В той степени, в которой это было для меня возможно, я ознакомился с важными источниками, прежде всего, конечно, опубликованными: перепиской с матерью, письмами к Армфельту, к государственному дротсу Вактмейстеру и другим близким советчикам. Но опубликованных материалов было явно недостаточно, и поэтому я посвятил свои действительно кропотливые изыскания источникам неопубликованным. Это прежде всего собственные деловые и частные письма Густава в Густавианском собрании библиотеки Упсальского университета и письма к Густаву Кройтца, братьев Шеффер, Хенрика аф Тролле и многих других, хранящиеся в том же большом собрании; подборка переписки с коронованными особами в Государственном архиве Швеции, собрание автографов в Архиве Эриксберга, акты риксдага, дипломатические донесения от шведских посланников в разных европейских столицах и т. д. В Королевской библиотеке особенно полезным оказалось собрание Энгестрёма. В Лунде я просмотрел в университетской библиотеке собрание Юхана Кристофера Толля, а также архив Поссе в местном архиве.
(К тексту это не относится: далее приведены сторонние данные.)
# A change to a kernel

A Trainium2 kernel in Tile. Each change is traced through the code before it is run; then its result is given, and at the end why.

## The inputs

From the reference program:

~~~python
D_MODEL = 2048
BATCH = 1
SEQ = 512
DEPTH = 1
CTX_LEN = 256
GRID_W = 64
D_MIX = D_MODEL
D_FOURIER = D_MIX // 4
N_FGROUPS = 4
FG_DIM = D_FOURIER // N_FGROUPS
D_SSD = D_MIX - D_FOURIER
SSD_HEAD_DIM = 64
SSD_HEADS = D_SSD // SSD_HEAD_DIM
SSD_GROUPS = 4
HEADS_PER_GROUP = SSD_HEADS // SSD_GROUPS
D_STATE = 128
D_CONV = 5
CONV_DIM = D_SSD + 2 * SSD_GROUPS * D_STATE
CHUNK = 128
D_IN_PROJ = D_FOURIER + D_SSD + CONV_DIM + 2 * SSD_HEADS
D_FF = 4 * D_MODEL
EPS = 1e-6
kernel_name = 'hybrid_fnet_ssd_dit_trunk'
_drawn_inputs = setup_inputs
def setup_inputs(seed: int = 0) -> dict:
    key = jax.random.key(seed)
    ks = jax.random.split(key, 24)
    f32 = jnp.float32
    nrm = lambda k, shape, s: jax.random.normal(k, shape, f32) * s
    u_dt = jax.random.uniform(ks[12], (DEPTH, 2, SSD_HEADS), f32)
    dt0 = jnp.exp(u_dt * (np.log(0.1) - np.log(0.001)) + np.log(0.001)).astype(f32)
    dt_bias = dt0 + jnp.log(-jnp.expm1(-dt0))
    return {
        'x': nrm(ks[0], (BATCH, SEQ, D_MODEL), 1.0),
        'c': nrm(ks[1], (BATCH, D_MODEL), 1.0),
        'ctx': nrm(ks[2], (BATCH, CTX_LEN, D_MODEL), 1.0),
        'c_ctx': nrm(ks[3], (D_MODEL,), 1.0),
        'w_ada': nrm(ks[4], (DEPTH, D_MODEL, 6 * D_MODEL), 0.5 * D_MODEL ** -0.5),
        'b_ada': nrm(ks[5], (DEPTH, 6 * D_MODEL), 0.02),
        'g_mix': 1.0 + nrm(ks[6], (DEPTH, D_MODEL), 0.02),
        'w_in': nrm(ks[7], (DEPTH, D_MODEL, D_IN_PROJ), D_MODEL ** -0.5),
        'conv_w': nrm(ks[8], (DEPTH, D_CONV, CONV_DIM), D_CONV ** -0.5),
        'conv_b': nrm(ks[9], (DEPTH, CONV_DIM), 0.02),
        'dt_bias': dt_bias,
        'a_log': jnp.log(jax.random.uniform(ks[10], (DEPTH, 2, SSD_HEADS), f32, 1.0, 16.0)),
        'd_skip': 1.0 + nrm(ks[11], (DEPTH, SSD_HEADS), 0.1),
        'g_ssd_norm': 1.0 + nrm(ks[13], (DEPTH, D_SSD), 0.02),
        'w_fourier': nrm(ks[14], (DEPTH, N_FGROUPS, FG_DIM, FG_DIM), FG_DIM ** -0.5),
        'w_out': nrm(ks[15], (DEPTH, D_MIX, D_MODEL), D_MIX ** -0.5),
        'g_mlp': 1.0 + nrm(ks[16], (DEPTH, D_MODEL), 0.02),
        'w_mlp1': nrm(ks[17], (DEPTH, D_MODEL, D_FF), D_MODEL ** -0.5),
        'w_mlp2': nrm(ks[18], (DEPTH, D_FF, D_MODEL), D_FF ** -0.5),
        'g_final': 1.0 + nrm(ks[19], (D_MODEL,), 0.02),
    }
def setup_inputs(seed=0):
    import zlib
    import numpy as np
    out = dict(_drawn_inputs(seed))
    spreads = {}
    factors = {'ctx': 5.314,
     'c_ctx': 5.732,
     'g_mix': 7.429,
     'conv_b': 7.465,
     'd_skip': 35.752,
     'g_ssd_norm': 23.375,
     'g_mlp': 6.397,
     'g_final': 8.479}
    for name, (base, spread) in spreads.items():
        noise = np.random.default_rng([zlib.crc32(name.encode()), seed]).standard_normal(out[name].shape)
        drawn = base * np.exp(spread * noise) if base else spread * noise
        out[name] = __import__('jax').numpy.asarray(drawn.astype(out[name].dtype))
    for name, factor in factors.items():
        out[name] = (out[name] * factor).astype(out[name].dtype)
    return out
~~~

Далее, я ознакомился с переговорами Густава III с государственными деятелями и дипломатами других стран в соответствующих делах Датского государственного архива (Копенгаген), в лондонских Паблик Рекорд Оффис и Британском музее (Бумаги Окленда), в парижском Архиве иностранных дел, в Главном архиве Симанкаса и мадридском Национальном архиве. Дополнительные разыскания были предприняты в венском Архиве дома, двора и государства, но что касается и австрийских, и прусских донесений из Стокгольма, то в основном оказалось достаточно оставленных Никласом Тенгбергом выписок, которые хранятся в Государственном архиве Швеции, особенно после того как труд Альфонса Зигеля «Густав III Шведский и политика Пруссии после кончины Фридриха Великого» (Эрланген, 1933) очень хорошо осветил эти донесения цитатами из документов и их изложением и тем самым до некоторой степени заменил собственно исследование прусских дипломатических документов. Изучение русских дипломатических донесений может быть произведено, по крайней мере, отчасти, по микрофильмам из Москвы, хранящимся в Государственном архиве Швеции. К сожалению, в Стокгольме не было никакого посольства от турецкого султана, а потому эта важная часть внешнеполитической игры Густава III может быть прослежена лишь по депешам шведской миссии в Константинополе.